The Daily News reported that 75 seniors "have been warehoused in a bunk class with a different substitute each week and no coherent lesson plan...For weeks, students begged administrators at the C-rated school for a steady instructor, but their request was denied — until Friday, when they protested and refused to go to class until their demands were met."

Replacing real teachers with computers is right up Bob Turner's free enterprise system alley. The computer programs are enormously expensive - and profitable - see one Rupert Murdoch who bought a company called "Wireless Generation" after Joel Klein as chancellor created enormous opportunities for the company – before being hired by Murdoch at $4 million a year. Free enterprise for the 1% but not free for us.

The Frederick Douglas students learned their most important lesson when after an hour after their protest, school administrators, who had been ignoring their complaints, met with a delegation and agreed to hire an English teacher.

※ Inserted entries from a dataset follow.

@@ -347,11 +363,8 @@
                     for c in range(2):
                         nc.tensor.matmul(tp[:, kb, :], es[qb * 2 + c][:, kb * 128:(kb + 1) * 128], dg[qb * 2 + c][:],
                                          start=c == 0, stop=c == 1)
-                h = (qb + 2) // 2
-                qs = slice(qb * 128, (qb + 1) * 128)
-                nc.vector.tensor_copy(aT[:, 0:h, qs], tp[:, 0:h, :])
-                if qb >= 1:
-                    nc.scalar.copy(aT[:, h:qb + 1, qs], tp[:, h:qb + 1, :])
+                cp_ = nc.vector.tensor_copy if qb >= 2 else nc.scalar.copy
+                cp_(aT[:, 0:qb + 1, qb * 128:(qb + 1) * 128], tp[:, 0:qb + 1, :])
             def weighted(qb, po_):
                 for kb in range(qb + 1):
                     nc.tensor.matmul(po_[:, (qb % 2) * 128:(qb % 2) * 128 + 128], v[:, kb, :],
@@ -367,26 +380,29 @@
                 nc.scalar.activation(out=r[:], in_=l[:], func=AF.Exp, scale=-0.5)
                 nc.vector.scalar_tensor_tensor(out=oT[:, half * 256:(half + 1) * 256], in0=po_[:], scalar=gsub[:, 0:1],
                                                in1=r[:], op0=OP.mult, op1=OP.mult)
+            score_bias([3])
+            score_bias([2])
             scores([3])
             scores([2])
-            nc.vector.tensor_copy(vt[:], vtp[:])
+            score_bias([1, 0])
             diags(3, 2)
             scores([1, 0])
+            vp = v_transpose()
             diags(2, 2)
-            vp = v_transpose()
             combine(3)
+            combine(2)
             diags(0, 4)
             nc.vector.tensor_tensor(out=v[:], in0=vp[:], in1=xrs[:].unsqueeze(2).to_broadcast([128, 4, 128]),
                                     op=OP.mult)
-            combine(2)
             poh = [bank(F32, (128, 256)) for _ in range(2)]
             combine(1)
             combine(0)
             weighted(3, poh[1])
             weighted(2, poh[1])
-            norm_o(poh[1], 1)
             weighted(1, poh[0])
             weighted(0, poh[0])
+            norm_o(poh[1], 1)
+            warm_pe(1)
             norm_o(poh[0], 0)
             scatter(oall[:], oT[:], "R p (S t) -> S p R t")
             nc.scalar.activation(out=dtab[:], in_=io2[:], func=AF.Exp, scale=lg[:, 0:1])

Were the students inspired by the Occupy Wall Street movement, which we are beginning to see is having a more wide-ranging impact than on one square block in lower Manhattan? I'm betting they were. Make sure to see the full 8-minute video of the pepper spraying incident at U of California at Davis where the students shouted at the police in unison, "Shame on you" and "You can go." And the police actually looked shamed and left. How nice to see high school students in our neighborhood learning to use their power of numbers to accomplish something on a smaller scale. We hope to see them broaden their local concerns and join with students around the city who are beginning to stir – as are parents and teachers – against Bloomberg's dictatorship over the schools.

All you have to do is read the short list of headlines Howie Schwach printed in last week's "The Rockaway Beat" with cheating from the school level to the NY State Ed Department running rampant (there can be bonuses for results in the world of free enterprise) as we see the results of Bob Turner's favored competitive and punitive free enterprise system imposed on the school system. Hey, Bob, don't you just love it when people with an idea - and with access to the right people – figure out how they can prosper?

Norm will continue his parsing of Bob Turner in his Dec. 9th column. If you can't wait, he blogs at http://ednotesonline.blogspot.com.

4 comments:

  1. CFN's get paid $35,000 from a school budget to make sure the school gets a high rating on the quality review. It serves no other purpose.

    ReplyDelete
  2. This is nothing new. It happens in every school.

    Please check this link out: Am I too conservative to think this should not happen in post commencement celbration at a Queens high school?

    http://www.youtube.com/watch?v=nVwEU2ti5yU

    ReplyDelete
  3. When will the UFT initiate a campaign to educate all communities across NYC about the lack of credentials that so many principals have while they run schools our children attained. Why not highlight programs and philosophiesmthat put two year and for that matter five year teachers into positions for which that are I'll suited. It goes against human nature and the natural accumulation of wisdom. Back in the day, you had to teach for five years before you could even enter a supervision certificate program. You then would become aap before a principal. Anything to the contrary would have been deemed irresponsible and detrimental to the lives of all staff and students. The number one component or requirement of being a principal involves the supervision of instruction. Everything flows through, between and from the supervision of instruction. If you accept this premise, how the heck can any newbie teacher/principal supervise instruction or even begin to use rubrics and frameworks?
    There are no standards for supervisors. And there are no superintendents supervising principals. It's a free for all, something that the unity caucus ignores.